Gaza: Die islamistische Hamas hat im Nahen Osten kaum Rückhalt. Israel braucht sie als Ordnungsmacht

Von Gerrit Hoekman *

Es gibt einen Unterschied zwischen echten Widerstandskämpfern, die wir unterstützen, und Amateuren, die nur die Maske des Widerstands tragen«, sagte der syrische Präsident Baschar Al-Assad barsch in einer Rede Mitte Juli. Gemeint war die Hamas. Das Tischtuch zwischen der Regierung in Damaskus und der palästinensischen »Islamischen Widerstandsbewegung« ist zerschnitten, seitdem letztere sich politisch auf die Seite der Rebellen in Syrien gestellt hat.

Jahrelang hielt der säkulare Assad die Hand über die islamistische Hamas. Aus strategischen Gründen, politisch haben beide wenig gemeinsam. Er schaute zu, als die Fundamentalisten im großen palästinensischen Flüchtlingslager Jarmuk in Damaskus immer mehr Einfluß gewannen und die Linken zurückdrängten. »Die Muslimbrüder haben uns wiederholt verraten«, sagte der Präsident nun laut der Tageszeitung Al-Akhbar unlängst bei einem Treffen mit arabischen Journalisten.
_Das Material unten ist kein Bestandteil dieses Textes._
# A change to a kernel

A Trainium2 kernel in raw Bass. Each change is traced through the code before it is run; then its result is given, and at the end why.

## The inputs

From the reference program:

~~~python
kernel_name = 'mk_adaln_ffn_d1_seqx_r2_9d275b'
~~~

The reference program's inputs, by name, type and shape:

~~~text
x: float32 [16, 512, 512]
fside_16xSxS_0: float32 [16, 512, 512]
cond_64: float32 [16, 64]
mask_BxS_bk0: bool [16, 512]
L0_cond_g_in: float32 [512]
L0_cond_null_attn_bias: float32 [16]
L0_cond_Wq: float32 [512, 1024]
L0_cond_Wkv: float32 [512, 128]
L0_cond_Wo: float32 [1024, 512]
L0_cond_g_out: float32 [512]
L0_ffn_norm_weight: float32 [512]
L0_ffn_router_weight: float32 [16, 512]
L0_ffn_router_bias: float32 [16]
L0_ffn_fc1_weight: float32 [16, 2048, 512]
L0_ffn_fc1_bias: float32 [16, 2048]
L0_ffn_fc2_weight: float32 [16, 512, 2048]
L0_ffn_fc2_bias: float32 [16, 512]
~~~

Die Hamas war 1988 als Zweig der ägyptischen Muslimbruderschaft entstanden. 1982 hatte der syrische Ableger der Organisation in Hama zum islamischen Aufstand gegen das Regime aufgerufen. Der damalige Präsident Hafis Al-Assad, der Vater seines Nachfolgers, schlug die Revolte blutig nieder.

Auch beim zweiten großen Machtfaktor in Syrien, der Miliz »Islamischer Staat«, hat die Hamas keine Freunde. Selbst als die israelischen Angriffe auf Gaza immer heftiger wurden, gab es keine Demonstrationen der Solidarität im Herrschaftsbereich der radikalen Gotteskrieger. Der »Islamische Staat« hält den Kampf der Hamas für einen palästinensischen Staat für Zeitverschwendung, denn am Ende ginge Palästina aus Sicht der Gruppe ohnehin in dem Kalifat auf, das die Fundamentalisten in Teilen Syriens und des Iraks ausgerufen haben. Die militanten Salafisten betrachten die Hamas außerdem als Abtrünnige vom Islam. »Ihr Kampf ist kein Heiliger Krieg, sondern die Verteidigung der Demokratie«, verkündet ein Anhänger des Islamischen Staats auf Twitter.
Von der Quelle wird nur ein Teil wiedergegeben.